(Collected data entries)

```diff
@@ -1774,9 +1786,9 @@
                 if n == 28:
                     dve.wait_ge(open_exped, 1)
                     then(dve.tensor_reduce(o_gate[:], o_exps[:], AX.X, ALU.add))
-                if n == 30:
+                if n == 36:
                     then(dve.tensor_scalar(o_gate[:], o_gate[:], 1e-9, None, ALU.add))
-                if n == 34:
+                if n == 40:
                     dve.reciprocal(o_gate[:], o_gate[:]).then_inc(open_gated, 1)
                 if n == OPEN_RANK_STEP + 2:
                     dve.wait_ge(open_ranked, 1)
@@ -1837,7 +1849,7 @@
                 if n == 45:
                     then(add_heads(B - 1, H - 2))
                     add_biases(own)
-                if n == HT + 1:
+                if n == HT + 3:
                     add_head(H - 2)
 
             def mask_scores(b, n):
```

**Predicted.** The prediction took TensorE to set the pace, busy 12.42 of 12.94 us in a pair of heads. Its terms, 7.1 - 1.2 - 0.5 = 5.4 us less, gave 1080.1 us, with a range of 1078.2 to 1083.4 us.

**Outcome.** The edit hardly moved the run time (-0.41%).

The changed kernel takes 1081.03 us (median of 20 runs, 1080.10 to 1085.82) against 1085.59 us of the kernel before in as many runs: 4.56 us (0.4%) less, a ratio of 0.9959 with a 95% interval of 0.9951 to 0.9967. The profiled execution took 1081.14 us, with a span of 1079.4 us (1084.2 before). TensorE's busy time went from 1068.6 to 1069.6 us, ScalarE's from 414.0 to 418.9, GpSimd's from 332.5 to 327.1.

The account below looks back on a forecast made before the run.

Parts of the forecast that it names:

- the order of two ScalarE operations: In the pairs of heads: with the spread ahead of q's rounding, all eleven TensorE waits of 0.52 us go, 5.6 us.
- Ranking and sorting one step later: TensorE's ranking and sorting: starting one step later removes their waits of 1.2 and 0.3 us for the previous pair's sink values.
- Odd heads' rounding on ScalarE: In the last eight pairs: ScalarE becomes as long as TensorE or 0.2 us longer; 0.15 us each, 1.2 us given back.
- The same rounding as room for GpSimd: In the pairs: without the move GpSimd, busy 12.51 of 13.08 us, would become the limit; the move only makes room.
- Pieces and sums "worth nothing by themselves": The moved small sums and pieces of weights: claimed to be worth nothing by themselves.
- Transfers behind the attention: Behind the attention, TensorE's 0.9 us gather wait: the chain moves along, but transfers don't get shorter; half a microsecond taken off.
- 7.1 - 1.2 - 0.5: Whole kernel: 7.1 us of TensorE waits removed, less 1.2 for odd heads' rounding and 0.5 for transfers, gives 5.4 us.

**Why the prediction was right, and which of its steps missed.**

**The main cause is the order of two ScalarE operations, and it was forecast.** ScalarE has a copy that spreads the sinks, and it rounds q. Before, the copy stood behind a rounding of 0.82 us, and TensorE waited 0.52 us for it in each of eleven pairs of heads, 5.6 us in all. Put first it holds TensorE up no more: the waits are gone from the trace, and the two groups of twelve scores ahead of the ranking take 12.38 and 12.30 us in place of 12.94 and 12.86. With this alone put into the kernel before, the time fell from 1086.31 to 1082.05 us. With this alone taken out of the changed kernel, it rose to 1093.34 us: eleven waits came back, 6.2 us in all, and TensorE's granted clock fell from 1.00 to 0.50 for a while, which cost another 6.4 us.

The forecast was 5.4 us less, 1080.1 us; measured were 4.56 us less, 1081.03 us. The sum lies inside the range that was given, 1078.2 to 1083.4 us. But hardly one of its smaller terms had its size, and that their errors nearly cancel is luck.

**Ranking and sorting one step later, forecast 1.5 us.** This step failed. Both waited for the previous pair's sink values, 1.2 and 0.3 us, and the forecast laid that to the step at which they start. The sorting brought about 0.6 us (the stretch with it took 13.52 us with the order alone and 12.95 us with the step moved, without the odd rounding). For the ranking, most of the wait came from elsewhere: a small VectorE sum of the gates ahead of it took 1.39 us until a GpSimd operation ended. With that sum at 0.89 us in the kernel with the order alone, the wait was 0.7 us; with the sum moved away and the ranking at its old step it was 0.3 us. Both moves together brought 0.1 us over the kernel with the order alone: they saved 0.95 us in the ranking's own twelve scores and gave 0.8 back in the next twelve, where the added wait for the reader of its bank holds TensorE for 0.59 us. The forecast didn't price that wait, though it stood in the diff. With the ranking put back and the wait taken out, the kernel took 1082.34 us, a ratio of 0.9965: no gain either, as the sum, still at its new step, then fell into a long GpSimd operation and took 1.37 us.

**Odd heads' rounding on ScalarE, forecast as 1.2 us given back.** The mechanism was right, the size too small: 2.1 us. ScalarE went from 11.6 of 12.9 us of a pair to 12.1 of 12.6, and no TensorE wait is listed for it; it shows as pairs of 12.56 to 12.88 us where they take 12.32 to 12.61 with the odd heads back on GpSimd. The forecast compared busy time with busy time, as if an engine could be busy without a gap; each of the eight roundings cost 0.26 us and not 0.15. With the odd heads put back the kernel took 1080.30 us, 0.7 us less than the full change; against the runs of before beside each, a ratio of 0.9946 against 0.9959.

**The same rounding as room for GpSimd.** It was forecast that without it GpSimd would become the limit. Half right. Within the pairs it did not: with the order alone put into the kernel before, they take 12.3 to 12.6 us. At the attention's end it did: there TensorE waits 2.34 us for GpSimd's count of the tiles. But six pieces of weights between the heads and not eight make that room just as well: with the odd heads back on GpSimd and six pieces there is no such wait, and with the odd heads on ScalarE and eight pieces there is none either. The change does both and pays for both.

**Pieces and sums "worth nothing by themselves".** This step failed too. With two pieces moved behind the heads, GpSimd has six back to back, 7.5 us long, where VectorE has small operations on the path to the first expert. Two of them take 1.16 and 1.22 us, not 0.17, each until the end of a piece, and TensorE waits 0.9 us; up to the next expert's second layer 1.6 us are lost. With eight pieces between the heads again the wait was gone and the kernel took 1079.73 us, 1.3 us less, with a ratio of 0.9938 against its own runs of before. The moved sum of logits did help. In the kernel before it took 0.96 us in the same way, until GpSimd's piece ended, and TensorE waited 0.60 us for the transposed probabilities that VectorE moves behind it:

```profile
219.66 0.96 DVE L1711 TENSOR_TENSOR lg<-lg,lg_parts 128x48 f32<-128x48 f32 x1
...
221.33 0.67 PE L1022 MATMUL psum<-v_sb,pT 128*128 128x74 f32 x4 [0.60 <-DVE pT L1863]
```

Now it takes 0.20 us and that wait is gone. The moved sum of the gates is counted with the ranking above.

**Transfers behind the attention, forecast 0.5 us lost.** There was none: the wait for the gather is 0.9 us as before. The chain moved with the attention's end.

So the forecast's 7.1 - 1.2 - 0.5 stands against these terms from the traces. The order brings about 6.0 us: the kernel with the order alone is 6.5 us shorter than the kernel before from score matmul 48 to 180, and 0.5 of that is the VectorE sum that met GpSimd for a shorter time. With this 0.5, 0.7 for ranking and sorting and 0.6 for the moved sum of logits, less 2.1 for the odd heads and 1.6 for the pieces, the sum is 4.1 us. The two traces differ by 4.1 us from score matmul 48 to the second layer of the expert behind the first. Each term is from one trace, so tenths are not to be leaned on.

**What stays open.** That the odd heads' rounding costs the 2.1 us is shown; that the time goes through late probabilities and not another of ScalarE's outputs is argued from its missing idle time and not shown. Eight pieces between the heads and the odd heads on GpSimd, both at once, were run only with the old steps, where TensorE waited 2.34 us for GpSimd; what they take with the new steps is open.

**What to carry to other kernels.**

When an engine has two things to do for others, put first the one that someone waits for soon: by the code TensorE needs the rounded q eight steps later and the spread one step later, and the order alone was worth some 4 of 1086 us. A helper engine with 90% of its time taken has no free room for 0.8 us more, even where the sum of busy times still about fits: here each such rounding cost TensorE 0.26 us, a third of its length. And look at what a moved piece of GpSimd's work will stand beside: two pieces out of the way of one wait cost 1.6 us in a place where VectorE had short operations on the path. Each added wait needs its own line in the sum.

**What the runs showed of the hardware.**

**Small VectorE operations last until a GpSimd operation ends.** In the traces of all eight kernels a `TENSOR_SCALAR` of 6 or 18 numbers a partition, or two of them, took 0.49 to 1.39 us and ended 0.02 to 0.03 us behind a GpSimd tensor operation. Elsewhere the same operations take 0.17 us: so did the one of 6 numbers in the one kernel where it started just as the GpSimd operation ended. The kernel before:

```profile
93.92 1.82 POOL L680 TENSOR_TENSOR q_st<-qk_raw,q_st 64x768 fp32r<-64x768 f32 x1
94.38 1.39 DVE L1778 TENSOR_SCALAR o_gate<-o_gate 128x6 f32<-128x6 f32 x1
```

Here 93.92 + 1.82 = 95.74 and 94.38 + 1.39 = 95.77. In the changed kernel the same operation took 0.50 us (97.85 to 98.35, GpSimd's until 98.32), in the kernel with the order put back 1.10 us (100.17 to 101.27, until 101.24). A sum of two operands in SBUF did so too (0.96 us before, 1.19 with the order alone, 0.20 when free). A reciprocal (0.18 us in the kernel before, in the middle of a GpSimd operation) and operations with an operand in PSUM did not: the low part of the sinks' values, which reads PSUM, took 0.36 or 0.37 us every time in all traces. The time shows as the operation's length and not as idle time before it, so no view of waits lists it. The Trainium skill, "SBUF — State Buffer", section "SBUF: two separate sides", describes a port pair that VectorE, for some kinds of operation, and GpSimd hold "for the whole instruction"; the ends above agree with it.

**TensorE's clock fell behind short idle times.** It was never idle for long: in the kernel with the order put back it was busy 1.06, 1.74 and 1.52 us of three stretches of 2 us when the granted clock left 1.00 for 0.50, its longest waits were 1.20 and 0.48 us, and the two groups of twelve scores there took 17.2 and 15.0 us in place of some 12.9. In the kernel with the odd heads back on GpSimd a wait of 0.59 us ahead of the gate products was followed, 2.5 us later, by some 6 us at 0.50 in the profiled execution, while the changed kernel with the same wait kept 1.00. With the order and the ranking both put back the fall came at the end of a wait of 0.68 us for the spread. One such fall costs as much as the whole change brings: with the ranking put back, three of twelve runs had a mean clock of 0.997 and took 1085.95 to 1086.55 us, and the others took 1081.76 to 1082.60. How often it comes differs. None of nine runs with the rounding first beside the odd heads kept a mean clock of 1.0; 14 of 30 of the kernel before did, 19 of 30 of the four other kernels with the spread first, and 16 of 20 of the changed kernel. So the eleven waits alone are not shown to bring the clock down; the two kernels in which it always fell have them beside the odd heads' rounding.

_What you are asked to do_
Please count how many lines of the records include "last", giving the number and nothing else.

_Response to the exercise_
2